[llvm] [AMDGPU] Prefer v_madak_f32 over v_madmk_f32 to reduce vgpr pressure (PR #72506)

Thu Nov 16 04:21:50 PST 2023

================
@@ -3454,6 +3454,19 @@ bool SIInstrInfo::FoldImmediate(MachineInstr &UseMI, MachineInstr &DefMI,
       if (!Src2->isReg() || RI.isSGPRClass(MRI->getRegClass(Src2->getReg())))
         return false;
 
+      // If src2 is also a literal constant then we have to choose which one to
+      // fold.

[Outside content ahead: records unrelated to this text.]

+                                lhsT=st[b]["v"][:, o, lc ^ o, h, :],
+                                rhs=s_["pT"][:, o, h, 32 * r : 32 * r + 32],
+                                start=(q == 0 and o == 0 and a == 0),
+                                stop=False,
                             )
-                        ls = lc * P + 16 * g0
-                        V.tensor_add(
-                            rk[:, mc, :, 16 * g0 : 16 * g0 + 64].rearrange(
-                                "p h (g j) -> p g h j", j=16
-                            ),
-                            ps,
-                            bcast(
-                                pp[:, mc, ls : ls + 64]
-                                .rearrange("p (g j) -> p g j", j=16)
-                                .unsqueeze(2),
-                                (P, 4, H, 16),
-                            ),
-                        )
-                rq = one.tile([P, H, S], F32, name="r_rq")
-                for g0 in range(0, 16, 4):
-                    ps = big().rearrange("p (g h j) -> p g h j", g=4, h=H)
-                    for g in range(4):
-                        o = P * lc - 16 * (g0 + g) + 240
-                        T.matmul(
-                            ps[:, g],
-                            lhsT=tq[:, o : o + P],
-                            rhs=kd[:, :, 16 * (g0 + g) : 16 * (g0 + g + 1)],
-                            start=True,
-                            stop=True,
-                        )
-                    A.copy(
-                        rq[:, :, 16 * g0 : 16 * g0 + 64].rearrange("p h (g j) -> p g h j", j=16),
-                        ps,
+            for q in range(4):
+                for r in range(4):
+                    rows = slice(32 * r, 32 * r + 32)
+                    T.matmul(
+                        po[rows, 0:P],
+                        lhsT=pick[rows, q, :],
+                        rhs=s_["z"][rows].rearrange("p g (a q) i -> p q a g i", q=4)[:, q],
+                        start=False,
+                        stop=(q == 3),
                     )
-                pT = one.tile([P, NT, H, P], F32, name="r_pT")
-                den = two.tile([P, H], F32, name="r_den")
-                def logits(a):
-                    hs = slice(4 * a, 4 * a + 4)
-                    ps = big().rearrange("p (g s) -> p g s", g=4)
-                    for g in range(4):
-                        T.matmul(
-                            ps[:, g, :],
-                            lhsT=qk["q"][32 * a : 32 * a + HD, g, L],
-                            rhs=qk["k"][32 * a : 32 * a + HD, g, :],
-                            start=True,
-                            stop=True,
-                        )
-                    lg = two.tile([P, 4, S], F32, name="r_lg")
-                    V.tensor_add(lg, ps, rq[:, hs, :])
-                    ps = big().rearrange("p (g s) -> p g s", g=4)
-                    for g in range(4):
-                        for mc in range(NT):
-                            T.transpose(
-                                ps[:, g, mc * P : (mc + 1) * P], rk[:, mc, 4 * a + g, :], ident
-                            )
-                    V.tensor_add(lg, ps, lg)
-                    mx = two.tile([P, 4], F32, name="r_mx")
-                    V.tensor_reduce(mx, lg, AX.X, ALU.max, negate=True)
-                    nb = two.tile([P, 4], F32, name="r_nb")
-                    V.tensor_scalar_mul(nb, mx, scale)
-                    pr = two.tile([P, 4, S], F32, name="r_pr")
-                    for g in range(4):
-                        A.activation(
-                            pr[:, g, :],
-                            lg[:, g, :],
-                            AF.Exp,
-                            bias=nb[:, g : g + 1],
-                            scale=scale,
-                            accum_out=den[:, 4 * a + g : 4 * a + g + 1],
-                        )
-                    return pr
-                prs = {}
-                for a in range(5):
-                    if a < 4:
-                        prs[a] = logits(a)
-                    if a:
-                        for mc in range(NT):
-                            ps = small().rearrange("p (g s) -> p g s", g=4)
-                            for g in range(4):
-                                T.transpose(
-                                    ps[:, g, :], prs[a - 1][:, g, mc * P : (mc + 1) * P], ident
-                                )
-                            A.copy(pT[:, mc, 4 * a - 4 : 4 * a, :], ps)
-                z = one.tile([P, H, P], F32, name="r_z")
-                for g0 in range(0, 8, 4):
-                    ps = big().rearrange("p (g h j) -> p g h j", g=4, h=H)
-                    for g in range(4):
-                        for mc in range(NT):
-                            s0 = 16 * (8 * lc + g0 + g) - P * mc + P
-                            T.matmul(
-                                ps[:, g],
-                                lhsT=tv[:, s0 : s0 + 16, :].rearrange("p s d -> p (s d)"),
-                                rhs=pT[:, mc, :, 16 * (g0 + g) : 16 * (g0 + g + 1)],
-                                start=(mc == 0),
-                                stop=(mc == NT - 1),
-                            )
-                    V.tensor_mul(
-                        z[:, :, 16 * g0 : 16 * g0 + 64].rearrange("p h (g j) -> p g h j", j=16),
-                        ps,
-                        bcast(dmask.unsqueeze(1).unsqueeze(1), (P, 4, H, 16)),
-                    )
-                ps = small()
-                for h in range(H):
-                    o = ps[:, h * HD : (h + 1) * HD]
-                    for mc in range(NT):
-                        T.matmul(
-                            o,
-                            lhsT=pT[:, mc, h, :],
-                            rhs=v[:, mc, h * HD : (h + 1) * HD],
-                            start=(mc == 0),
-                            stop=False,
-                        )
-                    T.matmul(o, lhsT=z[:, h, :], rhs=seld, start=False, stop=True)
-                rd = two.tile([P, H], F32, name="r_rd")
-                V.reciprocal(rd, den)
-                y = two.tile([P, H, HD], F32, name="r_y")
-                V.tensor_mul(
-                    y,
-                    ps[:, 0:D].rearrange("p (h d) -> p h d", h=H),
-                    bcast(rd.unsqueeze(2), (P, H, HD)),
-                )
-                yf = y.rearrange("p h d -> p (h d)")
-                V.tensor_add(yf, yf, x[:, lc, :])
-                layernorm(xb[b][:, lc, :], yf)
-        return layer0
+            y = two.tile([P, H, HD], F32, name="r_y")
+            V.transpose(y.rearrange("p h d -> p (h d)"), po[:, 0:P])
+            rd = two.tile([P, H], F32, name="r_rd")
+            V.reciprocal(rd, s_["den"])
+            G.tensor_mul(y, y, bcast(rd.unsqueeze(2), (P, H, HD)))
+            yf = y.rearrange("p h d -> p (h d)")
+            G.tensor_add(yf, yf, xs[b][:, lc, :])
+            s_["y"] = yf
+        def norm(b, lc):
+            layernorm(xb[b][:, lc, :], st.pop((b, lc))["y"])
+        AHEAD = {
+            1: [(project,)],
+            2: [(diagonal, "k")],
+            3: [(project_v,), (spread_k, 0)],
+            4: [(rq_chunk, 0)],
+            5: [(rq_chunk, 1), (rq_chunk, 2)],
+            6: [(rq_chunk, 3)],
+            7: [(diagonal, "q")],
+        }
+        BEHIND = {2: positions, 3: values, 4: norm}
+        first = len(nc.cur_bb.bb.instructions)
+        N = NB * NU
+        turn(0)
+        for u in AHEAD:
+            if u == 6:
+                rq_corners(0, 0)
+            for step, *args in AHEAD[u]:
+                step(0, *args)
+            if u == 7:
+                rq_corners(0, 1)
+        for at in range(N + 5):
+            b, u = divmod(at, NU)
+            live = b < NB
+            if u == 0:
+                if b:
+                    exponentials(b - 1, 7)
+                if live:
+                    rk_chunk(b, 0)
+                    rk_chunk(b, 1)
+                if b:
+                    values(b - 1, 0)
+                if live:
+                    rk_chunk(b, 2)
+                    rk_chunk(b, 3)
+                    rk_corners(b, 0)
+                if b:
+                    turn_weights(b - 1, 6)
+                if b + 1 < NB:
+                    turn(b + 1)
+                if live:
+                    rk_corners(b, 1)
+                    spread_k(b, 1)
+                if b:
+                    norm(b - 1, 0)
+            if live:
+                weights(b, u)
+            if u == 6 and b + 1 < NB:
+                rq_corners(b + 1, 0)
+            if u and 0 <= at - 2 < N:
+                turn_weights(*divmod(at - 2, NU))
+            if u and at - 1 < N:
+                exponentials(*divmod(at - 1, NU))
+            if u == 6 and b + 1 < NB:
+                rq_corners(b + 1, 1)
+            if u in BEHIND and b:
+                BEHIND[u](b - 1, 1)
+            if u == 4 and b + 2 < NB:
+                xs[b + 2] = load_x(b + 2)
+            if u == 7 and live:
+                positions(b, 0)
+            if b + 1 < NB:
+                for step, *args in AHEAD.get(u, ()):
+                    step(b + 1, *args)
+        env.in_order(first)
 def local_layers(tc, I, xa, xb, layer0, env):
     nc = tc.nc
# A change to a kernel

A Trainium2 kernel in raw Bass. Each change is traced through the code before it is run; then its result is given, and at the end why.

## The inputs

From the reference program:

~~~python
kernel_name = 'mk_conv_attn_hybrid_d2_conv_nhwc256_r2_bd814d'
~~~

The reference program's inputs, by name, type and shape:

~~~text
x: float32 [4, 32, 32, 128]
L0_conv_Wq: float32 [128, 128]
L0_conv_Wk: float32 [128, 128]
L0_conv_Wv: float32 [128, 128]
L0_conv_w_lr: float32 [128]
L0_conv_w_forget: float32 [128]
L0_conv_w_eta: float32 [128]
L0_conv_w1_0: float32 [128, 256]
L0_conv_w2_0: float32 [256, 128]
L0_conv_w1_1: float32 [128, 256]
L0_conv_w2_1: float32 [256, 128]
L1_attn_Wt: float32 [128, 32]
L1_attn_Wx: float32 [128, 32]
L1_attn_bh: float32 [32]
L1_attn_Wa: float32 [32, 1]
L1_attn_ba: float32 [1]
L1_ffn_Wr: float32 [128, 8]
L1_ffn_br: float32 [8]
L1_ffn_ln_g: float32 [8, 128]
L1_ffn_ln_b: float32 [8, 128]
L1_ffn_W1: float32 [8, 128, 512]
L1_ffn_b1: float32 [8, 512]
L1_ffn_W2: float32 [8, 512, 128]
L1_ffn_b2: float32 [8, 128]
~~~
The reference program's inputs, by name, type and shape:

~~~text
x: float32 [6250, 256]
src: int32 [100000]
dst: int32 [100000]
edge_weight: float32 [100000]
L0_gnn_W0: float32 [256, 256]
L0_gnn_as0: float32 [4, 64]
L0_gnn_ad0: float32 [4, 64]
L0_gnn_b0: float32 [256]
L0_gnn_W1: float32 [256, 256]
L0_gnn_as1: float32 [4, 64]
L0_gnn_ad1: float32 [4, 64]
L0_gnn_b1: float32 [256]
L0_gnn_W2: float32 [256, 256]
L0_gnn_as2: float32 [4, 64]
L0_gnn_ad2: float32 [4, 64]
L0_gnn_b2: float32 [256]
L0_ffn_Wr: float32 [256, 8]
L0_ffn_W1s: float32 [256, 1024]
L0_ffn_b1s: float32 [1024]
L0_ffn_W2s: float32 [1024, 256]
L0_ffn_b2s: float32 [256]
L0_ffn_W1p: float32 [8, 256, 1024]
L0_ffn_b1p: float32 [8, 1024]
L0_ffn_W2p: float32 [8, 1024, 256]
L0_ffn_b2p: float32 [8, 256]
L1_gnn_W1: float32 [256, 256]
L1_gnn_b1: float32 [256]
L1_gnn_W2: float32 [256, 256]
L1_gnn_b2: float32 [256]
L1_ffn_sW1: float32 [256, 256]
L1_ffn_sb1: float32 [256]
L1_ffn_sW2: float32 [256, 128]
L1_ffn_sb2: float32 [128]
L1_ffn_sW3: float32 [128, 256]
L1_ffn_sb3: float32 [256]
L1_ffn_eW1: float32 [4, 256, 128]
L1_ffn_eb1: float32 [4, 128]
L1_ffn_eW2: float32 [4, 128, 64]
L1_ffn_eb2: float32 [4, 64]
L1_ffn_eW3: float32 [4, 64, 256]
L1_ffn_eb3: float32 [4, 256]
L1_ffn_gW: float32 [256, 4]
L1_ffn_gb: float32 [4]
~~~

In general it is better to choose madak so that the other literal
+      // can be materialized in an sgpr instead of a vgpr:
+      //   s_mov_b32 s0, literal
+      //   v_madak_f32 v0, s0, v0, literal
+      // Instead of:
+      //   v_mov_b32 v1, literal
+      //   v_madmk_f32 v0, v0, literal, v1
+      MachineInstr *Def = MRI->getUniqueVRegDef(Src2->getReg());
+      if (Def && Def->isMoveImmediate() &&
+          !isInlineConstant(Def->getOperand(1)))
+        return false;
+
----------------
dstutt wrote:

Is the way this works that it detects the other case (a second immediate in src2) and relies on another FoldImmediiate call for that operand - which will result in the fmaak instead?

https://github.com/llvm/llvm-project/pull/72506